Restated:  Handicapping models suffer from a favorite / longshot bias where the assigned probability of finishing second or third is overestimated for horses which have been assigned a high probability of winning, and is underestimated for horses which have been given a low probability of winning. The data were further subdivided by year and racetrack, and an analysis of these data still led to the same conclusion about the favorite – longshot bias.

Reading that reminded me of one of Doc Sartin’s caveats decades ago – to paraphrase: “The second most likely horse to win is not the most likely horse to run second .”

A common way players structure their exacta tickets is to put their top handicapped (one or two) contenders on top – and those same one or two horses – along with their next two or three win contenders in the second slot.
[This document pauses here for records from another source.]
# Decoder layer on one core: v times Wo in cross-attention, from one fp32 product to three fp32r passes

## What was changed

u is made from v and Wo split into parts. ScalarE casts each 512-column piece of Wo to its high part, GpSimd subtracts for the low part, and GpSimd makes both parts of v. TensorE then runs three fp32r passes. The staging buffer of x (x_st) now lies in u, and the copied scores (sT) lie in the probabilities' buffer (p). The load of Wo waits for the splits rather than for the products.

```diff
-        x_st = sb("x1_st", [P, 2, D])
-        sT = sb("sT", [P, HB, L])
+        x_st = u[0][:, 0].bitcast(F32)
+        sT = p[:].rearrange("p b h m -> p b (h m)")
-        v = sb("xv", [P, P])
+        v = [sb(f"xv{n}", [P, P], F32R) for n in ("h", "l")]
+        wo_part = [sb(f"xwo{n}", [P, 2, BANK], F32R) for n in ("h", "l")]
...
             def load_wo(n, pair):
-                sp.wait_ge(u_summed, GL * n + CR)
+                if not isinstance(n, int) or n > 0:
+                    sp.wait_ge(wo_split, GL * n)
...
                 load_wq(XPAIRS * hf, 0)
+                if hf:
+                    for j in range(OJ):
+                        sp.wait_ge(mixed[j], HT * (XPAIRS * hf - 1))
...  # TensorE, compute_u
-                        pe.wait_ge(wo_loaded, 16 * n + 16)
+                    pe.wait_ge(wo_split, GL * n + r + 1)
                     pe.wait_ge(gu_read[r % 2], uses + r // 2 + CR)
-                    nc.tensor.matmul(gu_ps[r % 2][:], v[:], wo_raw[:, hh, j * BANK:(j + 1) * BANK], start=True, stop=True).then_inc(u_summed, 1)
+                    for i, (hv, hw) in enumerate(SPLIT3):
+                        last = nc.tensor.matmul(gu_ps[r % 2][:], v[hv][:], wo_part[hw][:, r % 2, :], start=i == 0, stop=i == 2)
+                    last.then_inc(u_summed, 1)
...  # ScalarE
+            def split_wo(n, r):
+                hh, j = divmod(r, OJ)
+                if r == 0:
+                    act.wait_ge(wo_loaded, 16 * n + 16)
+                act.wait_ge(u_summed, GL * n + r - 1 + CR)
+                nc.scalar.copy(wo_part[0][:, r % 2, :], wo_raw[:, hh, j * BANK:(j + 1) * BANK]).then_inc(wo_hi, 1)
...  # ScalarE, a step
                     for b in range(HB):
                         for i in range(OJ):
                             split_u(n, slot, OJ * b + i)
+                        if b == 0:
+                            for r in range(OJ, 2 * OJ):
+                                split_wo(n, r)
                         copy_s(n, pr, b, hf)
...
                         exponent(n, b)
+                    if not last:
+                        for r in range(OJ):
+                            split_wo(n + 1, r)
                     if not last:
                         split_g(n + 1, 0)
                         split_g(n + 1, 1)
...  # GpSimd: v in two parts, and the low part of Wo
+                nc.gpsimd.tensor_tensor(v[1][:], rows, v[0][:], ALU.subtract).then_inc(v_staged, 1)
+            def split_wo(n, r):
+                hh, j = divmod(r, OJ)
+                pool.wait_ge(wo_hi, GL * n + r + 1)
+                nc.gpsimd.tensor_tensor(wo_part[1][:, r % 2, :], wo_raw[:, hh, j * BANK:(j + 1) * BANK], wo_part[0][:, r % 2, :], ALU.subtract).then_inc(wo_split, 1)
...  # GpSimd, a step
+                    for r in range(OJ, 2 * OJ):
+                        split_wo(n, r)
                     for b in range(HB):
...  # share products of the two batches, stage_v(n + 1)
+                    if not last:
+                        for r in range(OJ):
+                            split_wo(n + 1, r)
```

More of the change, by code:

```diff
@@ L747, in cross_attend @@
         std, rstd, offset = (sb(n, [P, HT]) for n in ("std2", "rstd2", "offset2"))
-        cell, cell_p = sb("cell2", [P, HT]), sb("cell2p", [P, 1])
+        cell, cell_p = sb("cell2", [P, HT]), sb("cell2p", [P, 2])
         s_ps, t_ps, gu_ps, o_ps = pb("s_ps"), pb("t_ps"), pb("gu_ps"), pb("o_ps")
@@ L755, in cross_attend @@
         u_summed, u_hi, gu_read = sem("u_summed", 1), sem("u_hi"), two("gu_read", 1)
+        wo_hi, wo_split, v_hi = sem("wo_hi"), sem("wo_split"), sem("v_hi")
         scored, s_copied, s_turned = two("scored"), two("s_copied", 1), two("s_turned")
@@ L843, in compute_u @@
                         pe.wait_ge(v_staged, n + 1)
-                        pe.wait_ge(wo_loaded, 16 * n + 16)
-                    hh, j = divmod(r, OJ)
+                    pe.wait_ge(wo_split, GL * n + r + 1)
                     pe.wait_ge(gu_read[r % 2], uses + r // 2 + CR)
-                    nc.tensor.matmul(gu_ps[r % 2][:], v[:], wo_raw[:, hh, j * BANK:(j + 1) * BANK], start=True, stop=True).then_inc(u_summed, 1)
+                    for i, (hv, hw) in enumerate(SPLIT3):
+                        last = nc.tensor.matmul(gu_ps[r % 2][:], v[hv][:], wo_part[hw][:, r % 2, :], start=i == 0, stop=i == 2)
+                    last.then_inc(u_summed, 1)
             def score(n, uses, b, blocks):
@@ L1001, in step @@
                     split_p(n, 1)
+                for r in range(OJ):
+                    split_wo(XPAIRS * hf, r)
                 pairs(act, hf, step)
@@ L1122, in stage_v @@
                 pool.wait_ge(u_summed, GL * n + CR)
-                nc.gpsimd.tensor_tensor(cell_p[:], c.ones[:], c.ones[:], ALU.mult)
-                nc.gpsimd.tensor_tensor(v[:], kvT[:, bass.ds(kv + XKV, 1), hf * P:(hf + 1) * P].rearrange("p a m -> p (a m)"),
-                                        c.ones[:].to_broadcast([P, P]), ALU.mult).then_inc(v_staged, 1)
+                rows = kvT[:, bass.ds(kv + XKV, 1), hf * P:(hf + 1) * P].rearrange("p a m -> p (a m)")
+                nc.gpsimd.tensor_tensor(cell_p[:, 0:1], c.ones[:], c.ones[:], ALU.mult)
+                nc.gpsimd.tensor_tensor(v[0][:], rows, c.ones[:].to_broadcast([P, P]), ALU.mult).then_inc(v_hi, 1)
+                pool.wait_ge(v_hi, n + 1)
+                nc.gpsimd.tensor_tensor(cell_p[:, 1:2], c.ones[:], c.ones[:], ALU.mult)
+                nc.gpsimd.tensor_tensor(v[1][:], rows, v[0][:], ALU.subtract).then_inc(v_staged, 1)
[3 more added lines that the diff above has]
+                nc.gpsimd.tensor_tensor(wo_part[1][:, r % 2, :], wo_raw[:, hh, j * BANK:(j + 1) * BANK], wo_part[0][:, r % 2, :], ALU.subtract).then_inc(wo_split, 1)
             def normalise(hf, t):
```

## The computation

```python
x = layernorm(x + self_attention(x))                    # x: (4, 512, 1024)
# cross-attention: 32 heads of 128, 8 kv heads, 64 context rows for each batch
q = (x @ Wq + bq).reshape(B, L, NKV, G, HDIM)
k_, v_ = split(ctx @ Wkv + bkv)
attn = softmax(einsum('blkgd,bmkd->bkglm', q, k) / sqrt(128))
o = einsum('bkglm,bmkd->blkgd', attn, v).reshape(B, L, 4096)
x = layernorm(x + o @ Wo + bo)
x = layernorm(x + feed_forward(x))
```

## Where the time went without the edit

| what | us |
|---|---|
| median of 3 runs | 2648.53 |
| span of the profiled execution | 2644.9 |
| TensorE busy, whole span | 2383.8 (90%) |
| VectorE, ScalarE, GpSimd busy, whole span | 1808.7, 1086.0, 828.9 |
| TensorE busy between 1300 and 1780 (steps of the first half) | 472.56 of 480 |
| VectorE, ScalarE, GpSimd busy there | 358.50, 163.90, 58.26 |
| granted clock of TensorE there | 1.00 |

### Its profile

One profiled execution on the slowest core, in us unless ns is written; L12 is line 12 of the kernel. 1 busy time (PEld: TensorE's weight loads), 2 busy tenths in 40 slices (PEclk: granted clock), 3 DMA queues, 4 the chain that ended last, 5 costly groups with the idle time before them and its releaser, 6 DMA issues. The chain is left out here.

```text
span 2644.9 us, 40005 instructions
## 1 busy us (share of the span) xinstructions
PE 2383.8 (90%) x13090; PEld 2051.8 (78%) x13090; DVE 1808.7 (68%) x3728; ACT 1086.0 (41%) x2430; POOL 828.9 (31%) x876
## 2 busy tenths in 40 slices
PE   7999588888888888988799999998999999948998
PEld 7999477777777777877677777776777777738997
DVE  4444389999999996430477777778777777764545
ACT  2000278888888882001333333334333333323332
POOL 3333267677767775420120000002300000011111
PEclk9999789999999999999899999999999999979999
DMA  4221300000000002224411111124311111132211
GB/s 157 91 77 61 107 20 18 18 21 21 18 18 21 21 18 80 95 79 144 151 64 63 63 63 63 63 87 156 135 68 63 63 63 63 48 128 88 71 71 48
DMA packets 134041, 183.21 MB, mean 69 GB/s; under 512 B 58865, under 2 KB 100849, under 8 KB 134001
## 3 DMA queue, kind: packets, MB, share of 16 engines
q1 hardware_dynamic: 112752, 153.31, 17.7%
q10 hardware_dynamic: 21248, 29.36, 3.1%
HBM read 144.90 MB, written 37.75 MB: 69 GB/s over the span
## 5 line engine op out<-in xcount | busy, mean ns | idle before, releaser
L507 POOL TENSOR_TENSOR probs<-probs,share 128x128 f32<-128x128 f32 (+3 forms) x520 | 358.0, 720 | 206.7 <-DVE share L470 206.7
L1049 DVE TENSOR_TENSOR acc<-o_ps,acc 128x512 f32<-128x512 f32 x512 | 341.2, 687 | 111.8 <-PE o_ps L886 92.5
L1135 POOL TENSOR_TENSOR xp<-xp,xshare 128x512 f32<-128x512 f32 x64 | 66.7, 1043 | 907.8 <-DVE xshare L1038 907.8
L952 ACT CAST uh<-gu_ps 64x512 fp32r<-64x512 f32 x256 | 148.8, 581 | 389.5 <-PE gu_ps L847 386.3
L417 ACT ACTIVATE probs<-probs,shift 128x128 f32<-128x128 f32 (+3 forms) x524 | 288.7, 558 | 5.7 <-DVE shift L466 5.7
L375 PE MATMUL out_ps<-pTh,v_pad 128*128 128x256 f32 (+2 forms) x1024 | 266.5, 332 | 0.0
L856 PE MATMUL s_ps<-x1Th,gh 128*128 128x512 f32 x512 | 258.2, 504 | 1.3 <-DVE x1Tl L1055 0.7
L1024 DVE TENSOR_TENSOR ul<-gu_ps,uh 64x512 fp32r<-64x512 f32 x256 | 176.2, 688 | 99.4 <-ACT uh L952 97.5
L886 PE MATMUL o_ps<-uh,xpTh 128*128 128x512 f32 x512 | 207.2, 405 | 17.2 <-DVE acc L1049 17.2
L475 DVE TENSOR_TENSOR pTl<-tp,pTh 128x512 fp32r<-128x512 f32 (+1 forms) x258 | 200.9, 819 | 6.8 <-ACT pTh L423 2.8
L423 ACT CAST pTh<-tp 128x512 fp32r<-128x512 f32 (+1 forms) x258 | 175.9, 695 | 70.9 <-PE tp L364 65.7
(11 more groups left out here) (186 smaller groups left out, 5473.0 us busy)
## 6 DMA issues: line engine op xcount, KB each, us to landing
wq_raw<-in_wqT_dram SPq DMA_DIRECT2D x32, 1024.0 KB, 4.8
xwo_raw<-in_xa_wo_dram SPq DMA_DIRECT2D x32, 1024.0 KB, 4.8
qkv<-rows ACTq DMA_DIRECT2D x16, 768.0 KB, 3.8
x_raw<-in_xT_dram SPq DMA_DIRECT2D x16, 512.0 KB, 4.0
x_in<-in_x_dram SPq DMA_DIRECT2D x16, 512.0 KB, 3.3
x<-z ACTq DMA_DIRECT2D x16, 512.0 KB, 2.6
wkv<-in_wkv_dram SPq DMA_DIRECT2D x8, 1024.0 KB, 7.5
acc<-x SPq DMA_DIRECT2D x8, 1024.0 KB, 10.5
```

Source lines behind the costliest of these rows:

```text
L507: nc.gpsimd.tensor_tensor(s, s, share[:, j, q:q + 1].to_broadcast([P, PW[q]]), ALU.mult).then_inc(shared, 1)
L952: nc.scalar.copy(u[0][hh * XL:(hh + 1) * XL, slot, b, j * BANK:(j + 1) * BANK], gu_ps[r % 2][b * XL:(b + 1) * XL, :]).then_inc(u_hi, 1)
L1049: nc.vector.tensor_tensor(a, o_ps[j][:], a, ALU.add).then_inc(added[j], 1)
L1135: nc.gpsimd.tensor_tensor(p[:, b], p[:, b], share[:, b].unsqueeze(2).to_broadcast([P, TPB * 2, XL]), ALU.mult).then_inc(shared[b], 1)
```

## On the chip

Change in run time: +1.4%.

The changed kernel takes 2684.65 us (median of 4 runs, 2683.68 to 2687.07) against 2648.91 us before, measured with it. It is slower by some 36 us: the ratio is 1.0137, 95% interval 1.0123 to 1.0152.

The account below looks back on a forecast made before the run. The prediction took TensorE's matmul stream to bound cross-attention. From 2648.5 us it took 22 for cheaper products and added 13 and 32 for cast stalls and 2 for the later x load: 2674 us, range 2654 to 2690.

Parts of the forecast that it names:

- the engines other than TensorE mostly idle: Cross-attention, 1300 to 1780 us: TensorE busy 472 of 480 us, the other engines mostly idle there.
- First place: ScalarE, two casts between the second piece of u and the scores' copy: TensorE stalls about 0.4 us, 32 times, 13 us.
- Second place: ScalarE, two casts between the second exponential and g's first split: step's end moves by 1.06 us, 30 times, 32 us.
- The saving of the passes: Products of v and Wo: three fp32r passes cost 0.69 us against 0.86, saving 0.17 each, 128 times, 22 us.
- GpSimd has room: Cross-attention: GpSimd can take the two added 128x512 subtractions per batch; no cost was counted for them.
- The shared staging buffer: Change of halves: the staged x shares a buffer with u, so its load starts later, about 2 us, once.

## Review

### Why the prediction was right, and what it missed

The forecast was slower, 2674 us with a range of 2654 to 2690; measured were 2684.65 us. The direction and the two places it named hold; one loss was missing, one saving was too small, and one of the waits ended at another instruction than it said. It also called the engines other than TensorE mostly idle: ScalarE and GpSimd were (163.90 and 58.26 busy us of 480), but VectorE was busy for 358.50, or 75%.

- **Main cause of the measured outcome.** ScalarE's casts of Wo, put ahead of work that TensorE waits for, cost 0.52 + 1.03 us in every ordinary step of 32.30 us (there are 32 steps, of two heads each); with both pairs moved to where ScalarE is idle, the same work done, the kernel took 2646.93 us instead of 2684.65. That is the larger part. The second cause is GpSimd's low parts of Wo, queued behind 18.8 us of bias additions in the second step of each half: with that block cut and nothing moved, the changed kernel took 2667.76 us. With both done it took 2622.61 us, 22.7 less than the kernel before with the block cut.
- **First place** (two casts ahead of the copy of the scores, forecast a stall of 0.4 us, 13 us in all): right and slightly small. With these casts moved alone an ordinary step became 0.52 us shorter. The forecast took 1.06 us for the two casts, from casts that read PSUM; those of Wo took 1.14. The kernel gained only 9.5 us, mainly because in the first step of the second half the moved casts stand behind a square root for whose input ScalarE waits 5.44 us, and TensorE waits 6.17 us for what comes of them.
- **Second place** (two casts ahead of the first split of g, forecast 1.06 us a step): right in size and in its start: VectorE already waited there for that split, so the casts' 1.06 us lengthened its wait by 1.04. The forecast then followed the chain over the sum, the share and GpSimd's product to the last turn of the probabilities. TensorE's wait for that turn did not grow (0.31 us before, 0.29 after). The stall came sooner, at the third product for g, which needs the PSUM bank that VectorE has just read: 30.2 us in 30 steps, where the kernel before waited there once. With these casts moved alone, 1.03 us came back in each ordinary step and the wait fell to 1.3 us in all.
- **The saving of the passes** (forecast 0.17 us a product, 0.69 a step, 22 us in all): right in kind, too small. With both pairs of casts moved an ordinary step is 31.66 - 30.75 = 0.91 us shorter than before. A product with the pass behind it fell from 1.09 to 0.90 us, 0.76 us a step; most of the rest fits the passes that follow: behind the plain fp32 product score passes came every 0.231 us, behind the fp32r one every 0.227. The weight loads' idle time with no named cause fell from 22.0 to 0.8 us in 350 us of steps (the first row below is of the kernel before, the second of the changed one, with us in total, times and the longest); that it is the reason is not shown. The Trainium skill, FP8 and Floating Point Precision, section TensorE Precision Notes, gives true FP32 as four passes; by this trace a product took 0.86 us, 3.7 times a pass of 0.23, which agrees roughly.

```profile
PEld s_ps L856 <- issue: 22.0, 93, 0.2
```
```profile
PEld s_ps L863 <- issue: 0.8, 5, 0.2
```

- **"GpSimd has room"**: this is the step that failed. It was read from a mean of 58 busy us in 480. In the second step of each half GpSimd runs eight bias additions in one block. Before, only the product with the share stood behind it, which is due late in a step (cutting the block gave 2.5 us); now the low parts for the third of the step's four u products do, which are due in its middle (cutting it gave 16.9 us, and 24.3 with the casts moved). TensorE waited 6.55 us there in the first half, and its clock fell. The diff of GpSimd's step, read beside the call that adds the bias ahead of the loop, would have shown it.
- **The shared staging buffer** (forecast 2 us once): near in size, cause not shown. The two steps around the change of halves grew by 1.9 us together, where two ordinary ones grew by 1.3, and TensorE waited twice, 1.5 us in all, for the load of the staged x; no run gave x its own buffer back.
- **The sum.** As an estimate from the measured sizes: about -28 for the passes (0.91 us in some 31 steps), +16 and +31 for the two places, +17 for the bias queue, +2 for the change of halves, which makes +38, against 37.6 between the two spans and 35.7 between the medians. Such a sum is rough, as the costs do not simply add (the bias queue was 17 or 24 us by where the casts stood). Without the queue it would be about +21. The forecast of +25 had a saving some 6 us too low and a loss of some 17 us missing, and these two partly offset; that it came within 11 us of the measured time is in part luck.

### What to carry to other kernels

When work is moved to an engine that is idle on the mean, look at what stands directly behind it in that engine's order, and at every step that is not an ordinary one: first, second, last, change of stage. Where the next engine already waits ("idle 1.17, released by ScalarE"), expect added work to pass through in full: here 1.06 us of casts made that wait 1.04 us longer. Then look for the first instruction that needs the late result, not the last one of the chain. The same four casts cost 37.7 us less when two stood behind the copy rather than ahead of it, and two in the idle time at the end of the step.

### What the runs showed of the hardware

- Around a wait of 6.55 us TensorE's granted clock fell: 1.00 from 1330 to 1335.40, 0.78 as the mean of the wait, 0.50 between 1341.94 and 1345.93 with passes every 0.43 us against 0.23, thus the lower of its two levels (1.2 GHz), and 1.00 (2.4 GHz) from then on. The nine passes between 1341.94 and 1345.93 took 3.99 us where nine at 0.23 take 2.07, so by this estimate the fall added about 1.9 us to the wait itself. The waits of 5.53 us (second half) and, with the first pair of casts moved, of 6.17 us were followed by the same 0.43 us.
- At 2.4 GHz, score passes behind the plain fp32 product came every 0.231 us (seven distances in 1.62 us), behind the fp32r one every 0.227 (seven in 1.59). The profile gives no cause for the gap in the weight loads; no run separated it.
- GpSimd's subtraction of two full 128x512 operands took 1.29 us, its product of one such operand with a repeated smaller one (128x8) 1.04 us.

That is:  They judge a horse’s ability to run second as a comparative, ordered ratio – relative to their chances of winning the race.

I submit that structuring exacta tickets should be done a different way.

The first consideration (unfortunately) is that even though you don’t put the favorite on top – you need to consider adding it to the second slot if the payoff allows. The simple fact is that in 55% of all races run in North America – the favorite runs first or second.  In addition, remember that when there is an odds-on runner who is also the top “consensus” horse among the public (DRF/track program) handicappers – these types figure into the exacta around 68% of the time!  Many races will therefore need to be passed for exacta betting.  

It’s often better to just try to beat the favorite for win.  If your win selection is not returning fairly high odds – coupling with the favorite in the exacta won’t return enough to make the venture worthwhile. 


Now lets dive into how to get a better handle on finding the horse/s most likely to run second and completing the exacta.

First look – pace and pace-opposites:

– If you have a race with three or more early speed horses, the chances increase that the place slot will be filled by a horse that doesn’t run to that style.  The likelihood is that one of the speedsters will end up dominating that early group (from the pace-setting position, or just off it).  The other early runners will run their hearts out – then get discouraged and fade – thereby allowing a mid-pack or late runner to run into the place spot.

–  If there are only two speedsters and both are need-to-lead types – then that can set up a pace duel where they wear each other out, and both melt down – allowing the stretch runners to pass them in the stretch.

– Then there’s the race with a lone front runner who also figures to be competitive in today’s field. These are very dangerous for win, and again set up the race so the place horse will likely be the best third fraction runner from among those that can also – stay close to the pace of the group running behind the lone speed horse.

– Very few tracks actually favor late closers over the long-term, but most any track can develop a late bias in the short-term.  When this is the case,  you’d be looking at one of the best early horses in the race to hold on for second.

– You should always consider including the strongest closer in the race (given that the horse otherwise looks to be competitive with today’s group) on the backside of your exacta ticket. Traffic problems – a slow early pace – poor timing on the jock’s part, etc – several things in a race can work against the strong closer, but they very often still manage to get rolling late and get up for place.


Second look – class:

You’ve undoubtedly noticed how horses dropping in class often run better than their figures suggest.  As well, most players are aware that in claiming races – a drop in class of 30% or more is one of the strongest factors for win consideration.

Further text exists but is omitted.